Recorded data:
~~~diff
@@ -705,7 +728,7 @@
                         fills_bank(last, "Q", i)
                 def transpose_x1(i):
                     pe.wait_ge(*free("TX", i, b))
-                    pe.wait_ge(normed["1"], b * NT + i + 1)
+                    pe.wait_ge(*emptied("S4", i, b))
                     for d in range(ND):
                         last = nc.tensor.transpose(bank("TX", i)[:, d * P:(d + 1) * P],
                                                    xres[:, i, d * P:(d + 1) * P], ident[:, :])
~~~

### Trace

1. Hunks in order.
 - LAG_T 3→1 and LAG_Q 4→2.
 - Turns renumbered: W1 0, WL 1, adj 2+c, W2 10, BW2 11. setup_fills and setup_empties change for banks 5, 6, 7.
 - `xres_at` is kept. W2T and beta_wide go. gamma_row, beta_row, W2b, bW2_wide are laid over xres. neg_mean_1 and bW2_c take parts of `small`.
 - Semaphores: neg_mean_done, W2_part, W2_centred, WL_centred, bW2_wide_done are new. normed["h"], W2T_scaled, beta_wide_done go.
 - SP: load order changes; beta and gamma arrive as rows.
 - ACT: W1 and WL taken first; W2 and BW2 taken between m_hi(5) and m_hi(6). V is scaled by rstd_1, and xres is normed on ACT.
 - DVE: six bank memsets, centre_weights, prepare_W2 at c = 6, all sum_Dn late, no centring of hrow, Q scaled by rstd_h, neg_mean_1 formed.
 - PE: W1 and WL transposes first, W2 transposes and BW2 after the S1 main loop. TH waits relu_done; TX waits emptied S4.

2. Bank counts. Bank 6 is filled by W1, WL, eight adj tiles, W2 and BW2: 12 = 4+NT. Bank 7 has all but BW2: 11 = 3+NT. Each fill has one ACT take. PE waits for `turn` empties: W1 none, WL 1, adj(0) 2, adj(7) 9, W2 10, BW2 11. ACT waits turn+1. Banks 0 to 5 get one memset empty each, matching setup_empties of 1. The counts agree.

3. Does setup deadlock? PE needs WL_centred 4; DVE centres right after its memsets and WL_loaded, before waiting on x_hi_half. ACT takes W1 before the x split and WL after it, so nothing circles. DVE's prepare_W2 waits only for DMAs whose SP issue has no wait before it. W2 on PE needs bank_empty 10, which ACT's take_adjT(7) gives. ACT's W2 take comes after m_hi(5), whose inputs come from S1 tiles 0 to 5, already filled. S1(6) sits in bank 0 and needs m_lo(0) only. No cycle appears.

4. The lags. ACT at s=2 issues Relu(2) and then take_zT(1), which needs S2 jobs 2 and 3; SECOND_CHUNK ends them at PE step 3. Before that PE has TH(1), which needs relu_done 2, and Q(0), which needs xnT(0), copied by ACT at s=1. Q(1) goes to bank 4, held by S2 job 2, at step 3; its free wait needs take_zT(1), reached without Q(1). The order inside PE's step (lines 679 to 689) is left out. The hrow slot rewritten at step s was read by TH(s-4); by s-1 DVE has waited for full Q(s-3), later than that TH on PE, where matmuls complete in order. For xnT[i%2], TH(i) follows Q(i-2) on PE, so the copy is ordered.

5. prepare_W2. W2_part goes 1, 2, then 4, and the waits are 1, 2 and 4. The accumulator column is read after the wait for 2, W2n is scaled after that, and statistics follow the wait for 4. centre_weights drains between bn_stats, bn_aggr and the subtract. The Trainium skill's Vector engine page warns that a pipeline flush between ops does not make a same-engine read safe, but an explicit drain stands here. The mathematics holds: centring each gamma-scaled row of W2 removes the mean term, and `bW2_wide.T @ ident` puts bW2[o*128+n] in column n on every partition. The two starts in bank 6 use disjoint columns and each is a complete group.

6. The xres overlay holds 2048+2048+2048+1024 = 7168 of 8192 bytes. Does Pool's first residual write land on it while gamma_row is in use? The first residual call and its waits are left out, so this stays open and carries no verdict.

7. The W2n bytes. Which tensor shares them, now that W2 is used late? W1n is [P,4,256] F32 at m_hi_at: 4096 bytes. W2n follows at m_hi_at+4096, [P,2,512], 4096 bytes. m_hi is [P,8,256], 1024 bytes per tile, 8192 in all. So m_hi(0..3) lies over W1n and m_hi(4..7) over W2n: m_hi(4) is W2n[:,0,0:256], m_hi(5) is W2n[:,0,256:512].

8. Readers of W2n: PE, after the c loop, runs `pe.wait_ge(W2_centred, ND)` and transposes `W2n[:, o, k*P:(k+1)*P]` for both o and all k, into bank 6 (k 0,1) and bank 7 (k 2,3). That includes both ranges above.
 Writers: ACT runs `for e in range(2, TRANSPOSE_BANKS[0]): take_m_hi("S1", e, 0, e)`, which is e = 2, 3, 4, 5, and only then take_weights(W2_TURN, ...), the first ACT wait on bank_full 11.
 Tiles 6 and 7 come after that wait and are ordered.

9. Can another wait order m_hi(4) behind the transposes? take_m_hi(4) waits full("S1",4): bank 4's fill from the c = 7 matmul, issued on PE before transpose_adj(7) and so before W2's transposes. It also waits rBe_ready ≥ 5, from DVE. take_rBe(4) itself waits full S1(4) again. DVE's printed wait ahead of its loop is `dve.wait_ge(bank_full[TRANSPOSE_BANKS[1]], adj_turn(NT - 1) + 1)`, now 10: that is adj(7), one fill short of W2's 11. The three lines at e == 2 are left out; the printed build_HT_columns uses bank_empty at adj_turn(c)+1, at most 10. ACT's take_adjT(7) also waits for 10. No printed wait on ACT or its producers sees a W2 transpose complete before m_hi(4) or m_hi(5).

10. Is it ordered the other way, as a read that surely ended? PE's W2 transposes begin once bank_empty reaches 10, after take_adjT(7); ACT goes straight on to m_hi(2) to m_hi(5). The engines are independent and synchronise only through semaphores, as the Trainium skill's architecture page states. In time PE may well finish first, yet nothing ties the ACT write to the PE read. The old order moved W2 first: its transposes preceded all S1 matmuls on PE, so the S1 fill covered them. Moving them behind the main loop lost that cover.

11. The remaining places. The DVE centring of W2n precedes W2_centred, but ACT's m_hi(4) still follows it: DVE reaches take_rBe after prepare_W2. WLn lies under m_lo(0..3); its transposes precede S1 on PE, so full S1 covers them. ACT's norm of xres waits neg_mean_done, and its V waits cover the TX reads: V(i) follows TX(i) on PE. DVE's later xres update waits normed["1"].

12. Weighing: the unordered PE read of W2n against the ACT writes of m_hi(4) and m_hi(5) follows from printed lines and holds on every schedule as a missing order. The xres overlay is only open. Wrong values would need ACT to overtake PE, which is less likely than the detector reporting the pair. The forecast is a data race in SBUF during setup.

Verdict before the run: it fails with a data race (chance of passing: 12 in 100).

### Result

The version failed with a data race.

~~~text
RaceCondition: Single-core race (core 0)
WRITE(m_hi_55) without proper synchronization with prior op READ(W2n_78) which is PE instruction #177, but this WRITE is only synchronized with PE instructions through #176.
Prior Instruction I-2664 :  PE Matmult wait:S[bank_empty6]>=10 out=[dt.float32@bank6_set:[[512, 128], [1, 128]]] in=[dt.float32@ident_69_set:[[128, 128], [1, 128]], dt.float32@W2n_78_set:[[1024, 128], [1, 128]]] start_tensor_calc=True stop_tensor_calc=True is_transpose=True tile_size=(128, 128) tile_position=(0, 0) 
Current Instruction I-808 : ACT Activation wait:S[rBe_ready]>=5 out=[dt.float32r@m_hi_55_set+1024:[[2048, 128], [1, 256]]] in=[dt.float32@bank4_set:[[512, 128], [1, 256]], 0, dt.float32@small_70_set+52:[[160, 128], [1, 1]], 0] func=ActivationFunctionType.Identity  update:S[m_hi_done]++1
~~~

Try it » Return exactly the lines from the one containing "Current Instruction I-808" through the last line of the records above, both included, and nothing else.

Exercise output »
Current Instruction I-808 : ACT Activation wait:S[rBe_ready]>=5 out=[dt.float32r@m_hi_55_set+1024:[[2048, 128], [1, 256]]] in=[dt.float32@bank4_set:[[512, 128], [1, 256]], 0, dt.float32@small_70_set+52:[[160, 128], [1, 1]], 0] func=ActivationFunctionType.Identity  update:S[m_hi_done]++1
~~~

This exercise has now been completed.